Not so long ago, there were some local mortgage brokers out there that thought it was a great idea to stage homes for the purpose of appraisals. I know because some of them contacted me and asked for staging proposals. Although they may not have identified the purpose of their call up front, it was pretty easy to discover they were not looking for a normal home staging project after just a few routine questions. It was even easier to eliminate them as potential clients. There is a big difference between making a house look its best for market and trying to pretend a vacant home is occupied.

It is not uncommon for an agent to call to gather staging information for a property. Some lenders act as the agent and of course they could be the homeowner as well, so there are times when a mortgage broker might call for information. But when the conversation turns to “the staging only needs to be there for a couple days; just long enough for photos to be taken” and “it needs to look like somebody lives there, the appraiser will be coming by” that the red flags come up and the question begs to be asked, “is this vacant property being staged for sale or staged for an appraisal on a refinance?”

Is that a can or worms or what? Worse? I think so.

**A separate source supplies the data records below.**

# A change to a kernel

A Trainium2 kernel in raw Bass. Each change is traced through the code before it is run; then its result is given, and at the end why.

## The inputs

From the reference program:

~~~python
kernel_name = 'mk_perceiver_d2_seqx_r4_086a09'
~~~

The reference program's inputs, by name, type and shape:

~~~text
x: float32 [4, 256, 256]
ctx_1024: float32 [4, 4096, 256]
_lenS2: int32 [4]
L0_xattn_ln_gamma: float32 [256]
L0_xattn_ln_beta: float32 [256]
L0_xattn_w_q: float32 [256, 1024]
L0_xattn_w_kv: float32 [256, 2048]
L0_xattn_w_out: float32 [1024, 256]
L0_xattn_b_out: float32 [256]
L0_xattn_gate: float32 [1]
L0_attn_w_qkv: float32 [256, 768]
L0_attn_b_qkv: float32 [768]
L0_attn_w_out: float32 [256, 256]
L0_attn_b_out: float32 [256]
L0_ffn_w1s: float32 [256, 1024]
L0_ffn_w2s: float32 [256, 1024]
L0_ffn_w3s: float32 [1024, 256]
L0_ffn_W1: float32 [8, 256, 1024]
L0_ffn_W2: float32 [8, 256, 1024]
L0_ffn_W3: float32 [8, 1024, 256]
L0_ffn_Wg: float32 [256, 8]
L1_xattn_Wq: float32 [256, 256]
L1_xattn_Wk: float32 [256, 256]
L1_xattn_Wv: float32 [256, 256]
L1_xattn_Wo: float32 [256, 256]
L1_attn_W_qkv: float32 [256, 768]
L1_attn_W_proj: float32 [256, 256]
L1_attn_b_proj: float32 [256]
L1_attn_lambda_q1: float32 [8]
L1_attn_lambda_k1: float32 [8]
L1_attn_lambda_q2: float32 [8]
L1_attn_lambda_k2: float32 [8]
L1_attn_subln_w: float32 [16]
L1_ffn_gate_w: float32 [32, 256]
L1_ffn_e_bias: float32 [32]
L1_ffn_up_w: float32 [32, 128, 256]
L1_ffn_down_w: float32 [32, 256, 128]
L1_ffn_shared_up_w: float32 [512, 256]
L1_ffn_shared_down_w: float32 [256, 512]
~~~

Staging should not be about pretending a vacant property is occupied. Staging is and always should be about showcasing the best features in a home while demonstrating to buyers the home’s highest and best use of the property and the quality of life living in the home offers. With all the problems resulting from the current mortgage crisis, I have to wonder; how widespread was this practice and how much impact could these refinance scams have contributed to the current problem?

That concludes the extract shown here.